BEGIN
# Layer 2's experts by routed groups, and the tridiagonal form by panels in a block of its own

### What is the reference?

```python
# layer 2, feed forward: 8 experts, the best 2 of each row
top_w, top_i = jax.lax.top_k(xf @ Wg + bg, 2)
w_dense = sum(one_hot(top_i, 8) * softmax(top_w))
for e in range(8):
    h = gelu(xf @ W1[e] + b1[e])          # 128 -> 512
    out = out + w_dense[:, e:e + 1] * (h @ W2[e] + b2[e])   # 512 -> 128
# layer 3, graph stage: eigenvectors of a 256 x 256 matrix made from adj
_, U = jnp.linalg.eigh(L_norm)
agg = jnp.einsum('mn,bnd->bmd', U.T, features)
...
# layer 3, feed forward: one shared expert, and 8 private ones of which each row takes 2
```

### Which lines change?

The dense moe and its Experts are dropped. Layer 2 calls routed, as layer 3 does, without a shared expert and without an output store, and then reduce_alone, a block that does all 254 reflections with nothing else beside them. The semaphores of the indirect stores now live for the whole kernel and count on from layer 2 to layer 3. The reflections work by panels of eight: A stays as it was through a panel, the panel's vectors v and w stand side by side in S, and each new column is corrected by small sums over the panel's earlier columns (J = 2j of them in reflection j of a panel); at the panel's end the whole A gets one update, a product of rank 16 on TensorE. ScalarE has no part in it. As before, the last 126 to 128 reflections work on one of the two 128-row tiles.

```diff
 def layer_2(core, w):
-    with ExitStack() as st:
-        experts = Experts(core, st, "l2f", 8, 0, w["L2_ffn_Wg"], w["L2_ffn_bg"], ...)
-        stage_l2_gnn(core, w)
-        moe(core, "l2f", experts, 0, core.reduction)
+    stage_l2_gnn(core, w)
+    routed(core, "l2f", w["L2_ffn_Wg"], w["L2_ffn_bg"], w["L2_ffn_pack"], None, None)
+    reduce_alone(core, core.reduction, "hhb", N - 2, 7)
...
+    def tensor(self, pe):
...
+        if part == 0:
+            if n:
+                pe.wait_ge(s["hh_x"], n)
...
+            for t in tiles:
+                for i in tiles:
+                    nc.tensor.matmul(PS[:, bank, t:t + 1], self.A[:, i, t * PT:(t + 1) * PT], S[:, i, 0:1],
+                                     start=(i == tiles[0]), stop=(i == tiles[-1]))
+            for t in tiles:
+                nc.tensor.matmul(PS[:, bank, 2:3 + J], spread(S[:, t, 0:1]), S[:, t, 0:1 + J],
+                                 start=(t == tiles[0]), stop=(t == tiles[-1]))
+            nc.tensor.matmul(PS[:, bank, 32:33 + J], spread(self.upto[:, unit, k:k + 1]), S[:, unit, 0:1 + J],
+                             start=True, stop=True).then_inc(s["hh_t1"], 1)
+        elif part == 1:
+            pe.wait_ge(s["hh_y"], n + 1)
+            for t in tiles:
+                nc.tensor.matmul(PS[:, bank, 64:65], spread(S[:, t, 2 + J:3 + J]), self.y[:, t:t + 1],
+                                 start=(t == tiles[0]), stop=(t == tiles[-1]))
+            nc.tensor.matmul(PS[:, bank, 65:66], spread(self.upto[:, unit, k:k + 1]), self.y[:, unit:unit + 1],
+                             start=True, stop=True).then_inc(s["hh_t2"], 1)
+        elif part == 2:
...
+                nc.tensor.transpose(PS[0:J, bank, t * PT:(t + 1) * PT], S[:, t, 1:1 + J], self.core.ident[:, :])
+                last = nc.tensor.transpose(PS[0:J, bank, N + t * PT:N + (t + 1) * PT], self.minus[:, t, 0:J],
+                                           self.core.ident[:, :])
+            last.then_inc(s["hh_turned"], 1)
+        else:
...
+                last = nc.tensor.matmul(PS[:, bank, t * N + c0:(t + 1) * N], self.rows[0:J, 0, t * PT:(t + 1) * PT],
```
END
Looking back at the data above, tally each line that includes the word "feed", then answer with the total alone.

RESULT OF THIS EXERCISE =>
2